Friday, 20 August 2010

Yuri Norstein’s Сказка сказок & Ёжик в тумане / Tale of Tales and The Hedgehog in the Fog


Yuri Norstein is a giant of animation, and so seminal are Tale of Tales and The Hedgehog in the Fog that quite frankly I am ashamed of never having seen them until last year. Today, I rewatched The Hedgehog in the Fog and remembered just how brilliant it was. Indeed, 29 years since his last animated release (not counting his 2-minute segment of the Winter Days project), I feel it’s high time he got a move on with The Overcoat...
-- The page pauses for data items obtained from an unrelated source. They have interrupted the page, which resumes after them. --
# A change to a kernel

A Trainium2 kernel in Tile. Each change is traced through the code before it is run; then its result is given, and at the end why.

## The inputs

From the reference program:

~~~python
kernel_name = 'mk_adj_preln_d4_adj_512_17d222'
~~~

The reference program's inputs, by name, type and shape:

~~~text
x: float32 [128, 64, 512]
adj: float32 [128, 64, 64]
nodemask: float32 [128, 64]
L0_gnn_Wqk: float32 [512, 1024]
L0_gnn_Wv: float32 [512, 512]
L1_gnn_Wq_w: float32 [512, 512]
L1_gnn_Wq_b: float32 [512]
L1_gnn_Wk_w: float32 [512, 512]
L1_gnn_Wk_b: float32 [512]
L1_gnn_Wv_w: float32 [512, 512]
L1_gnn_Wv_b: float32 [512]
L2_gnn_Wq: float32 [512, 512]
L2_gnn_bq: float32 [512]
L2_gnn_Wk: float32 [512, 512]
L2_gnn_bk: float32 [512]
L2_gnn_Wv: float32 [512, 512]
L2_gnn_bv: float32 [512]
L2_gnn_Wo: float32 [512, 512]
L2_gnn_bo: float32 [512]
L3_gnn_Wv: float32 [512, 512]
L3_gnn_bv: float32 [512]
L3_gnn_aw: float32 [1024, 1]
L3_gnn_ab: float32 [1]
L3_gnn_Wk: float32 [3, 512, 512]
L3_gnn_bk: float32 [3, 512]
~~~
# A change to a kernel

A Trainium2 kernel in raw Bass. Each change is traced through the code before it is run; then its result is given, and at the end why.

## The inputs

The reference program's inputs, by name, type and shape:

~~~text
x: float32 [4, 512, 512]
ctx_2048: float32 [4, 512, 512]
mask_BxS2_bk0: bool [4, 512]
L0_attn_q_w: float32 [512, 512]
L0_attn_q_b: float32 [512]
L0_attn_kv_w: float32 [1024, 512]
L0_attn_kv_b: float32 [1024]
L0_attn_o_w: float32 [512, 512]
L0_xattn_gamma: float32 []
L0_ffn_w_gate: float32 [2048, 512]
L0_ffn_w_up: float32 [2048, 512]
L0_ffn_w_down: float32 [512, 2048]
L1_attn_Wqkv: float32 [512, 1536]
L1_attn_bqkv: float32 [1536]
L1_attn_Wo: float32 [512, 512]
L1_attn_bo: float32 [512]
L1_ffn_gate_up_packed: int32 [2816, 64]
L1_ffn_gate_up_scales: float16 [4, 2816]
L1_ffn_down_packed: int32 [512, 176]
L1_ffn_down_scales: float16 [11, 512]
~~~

All jokes aside, as I’ve mentioned before, I regard it as a shame that so many fans of animation are tribal and tend not to stray beyond their devotion to, for example, Disney or anime. On the other hand, once one is aware of Norstein’s work, his stature becomes more obvious. Along with Paul Grimault, Miyazaki Hayao has cited Norstein as a great influence, international polls often put these two titles at the top of ‘best animation of all time’ lists and the wolf from Tale of Tales even cameos in an episode of Sayonara Zetsubou-Sensei.
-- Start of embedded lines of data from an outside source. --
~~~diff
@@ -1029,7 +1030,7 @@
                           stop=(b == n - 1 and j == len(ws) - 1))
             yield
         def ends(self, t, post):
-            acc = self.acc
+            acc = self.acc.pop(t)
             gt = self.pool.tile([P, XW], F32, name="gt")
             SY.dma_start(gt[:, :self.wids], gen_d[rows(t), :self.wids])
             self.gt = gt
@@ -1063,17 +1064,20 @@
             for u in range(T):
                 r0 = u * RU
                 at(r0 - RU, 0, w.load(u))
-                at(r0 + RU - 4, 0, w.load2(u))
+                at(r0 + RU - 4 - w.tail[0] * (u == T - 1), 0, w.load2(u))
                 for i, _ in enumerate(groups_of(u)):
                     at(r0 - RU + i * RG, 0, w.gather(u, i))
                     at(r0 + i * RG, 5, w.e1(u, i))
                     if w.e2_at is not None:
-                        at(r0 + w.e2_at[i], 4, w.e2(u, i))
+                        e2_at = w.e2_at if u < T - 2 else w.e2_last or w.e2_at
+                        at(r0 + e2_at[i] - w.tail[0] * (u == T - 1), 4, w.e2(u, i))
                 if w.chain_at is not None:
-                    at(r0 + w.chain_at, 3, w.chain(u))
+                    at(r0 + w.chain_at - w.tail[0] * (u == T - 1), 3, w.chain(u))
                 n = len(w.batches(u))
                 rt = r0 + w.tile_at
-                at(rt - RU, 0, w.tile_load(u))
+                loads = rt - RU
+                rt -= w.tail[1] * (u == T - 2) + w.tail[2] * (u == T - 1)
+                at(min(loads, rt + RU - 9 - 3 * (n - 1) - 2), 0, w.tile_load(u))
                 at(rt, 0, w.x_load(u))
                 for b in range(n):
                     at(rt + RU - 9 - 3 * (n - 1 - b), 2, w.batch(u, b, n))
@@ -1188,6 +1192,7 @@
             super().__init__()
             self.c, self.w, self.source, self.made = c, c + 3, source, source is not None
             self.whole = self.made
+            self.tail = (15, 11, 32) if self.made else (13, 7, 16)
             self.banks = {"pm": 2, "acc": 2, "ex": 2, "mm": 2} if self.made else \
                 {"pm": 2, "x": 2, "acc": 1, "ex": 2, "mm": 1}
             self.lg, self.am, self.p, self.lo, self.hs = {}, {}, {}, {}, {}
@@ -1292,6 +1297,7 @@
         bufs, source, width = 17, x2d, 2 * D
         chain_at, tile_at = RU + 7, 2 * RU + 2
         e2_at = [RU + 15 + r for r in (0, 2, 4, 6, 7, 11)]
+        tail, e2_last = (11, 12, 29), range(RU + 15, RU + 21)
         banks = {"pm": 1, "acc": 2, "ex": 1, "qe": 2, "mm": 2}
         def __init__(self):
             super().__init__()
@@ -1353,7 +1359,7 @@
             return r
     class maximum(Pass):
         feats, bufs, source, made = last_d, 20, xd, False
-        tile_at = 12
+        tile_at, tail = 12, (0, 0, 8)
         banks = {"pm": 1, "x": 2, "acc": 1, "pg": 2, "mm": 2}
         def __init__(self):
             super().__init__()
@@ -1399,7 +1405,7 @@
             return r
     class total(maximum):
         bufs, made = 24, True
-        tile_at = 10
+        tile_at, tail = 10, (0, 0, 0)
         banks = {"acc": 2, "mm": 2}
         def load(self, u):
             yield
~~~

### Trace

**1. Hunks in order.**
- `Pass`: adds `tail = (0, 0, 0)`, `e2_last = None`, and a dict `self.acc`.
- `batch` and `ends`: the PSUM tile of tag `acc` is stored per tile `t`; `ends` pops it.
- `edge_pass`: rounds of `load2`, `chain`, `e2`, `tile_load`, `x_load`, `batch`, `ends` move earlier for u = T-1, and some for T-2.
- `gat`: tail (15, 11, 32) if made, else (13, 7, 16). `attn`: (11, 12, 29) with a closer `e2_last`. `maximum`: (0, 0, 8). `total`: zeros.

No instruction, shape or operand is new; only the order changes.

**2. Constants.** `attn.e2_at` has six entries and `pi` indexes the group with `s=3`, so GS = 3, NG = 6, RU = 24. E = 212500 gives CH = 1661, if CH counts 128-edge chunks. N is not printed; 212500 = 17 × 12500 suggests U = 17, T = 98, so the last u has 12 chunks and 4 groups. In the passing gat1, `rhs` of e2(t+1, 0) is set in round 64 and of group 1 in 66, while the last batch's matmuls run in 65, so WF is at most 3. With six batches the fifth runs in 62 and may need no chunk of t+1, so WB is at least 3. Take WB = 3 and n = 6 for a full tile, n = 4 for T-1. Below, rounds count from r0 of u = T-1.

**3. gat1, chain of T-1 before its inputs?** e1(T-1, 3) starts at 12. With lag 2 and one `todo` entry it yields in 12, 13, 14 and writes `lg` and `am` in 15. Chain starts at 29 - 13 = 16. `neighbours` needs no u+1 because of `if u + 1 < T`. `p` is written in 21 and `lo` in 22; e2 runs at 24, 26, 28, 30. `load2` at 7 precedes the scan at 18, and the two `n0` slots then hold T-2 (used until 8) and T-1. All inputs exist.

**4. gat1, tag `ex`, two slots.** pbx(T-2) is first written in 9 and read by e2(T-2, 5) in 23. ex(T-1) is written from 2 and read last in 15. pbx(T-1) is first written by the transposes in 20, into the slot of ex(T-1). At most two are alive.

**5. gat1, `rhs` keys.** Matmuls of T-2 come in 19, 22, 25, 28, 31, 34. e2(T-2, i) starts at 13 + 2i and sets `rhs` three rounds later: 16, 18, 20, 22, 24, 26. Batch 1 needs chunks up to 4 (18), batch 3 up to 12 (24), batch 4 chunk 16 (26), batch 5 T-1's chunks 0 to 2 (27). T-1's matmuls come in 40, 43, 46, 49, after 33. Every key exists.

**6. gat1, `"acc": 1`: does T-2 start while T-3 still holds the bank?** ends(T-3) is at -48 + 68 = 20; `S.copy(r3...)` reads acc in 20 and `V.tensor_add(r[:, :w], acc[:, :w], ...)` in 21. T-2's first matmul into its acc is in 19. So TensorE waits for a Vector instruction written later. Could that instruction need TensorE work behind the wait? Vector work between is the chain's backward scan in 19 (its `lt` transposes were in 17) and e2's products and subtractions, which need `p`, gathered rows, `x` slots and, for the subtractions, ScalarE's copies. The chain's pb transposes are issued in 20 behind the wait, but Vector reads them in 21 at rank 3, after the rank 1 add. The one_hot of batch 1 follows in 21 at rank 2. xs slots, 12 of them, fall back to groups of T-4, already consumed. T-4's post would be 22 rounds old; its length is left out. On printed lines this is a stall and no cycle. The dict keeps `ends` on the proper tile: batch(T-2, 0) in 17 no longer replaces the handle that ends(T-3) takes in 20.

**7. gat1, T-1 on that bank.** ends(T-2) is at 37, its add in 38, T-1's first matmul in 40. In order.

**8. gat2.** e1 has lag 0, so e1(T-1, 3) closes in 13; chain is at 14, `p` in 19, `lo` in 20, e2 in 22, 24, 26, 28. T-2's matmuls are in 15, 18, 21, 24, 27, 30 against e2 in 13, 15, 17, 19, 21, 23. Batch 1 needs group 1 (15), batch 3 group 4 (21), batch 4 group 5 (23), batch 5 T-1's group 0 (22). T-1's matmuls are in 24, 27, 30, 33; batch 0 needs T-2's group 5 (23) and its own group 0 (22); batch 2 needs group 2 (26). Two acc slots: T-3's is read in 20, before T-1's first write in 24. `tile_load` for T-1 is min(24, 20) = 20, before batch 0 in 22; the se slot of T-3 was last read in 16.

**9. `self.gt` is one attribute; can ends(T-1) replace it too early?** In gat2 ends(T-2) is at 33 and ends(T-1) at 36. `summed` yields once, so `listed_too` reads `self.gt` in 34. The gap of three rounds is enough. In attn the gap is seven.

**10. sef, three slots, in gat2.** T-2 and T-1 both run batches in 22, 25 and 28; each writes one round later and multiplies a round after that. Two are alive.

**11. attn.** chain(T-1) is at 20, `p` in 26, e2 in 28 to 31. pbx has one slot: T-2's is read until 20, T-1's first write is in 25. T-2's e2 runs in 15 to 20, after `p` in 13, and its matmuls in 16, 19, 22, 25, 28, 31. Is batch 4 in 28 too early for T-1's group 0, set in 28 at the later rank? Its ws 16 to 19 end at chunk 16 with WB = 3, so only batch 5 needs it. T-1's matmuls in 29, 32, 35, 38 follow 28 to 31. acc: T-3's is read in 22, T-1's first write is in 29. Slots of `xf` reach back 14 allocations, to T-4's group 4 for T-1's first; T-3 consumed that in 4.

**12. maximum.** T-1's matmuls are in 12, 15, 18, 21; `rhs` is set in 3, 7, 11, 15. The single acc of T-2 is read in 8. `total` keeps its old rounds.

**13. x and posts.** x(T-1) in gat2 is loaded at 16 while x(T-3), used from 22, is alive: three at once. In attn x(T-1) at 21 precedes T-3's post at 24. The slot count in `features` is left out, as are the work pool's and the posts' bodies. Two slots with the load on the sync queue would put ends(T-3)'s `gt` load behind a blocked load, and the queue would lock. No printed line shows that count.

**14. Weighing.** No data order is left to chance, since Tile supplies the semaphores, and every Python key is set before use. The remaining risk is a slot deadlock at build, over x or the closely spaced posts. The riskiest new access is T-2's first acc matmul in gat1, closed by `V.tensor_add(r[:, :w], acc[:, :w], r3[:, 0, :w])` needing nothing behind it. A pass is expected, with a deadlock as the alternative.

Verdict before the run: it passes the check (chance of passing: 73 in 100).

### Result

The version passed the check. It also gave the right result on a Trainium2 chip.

Norstein’s animations are grim, almost devoid of colour but complex to look at, and are capable of that kind of empty, plaintive storytelling that to the viewer seems profound and beautiful. While Tale of Tales is the more serious, weighty and symbolic of the two, my personal preference is for the coherence and simple storytelling of The Hedgehog in the Fog, which creates its strange atmosphere through direction and art rather than disconnected segments. The latter’s story follows a little hedgehog who, concerned about a horse, goes into a frog, is startled by various encounters in the strange world there, but is ultimately aided by weird but good-hearted creatures and is reunited with his friend the bear cub, whose voice actor delivers one of the best performances I’ve ever heard in no more than a handful of lines. Tale of Tales, conversely, makes a degree of sense following the little wolf, but otherwise it is mostly strange snatches of skipping bulls, apples and soldiers. Both, rather like poems, can bring strong emotions with just the slightest impressions, but I find elements of the lack of story and bizarre imagery to be overly simplistic and without symbolic power, rather than the other way around. I have never been keen on images which may mean numerous profound things, because it is equally probable, if not more so, that they mean nothing at all. This is likely because I put more emphasis on the storyteller’s intentions than my subjective interpretation.

But it is undoubtedly the uncanny mood of Norstein’s cut-out animation, moving between several layers of glass with different textures upon them, that makes him so prominent. Take the exact soundtrack and storyboard and animate in Disney’s style and see if you get the same impact. Norstein is a master of mood, of his own strange aesthetic, and of pitching animation to be both cute and unsettling. And these are no small feats. Essential viewing.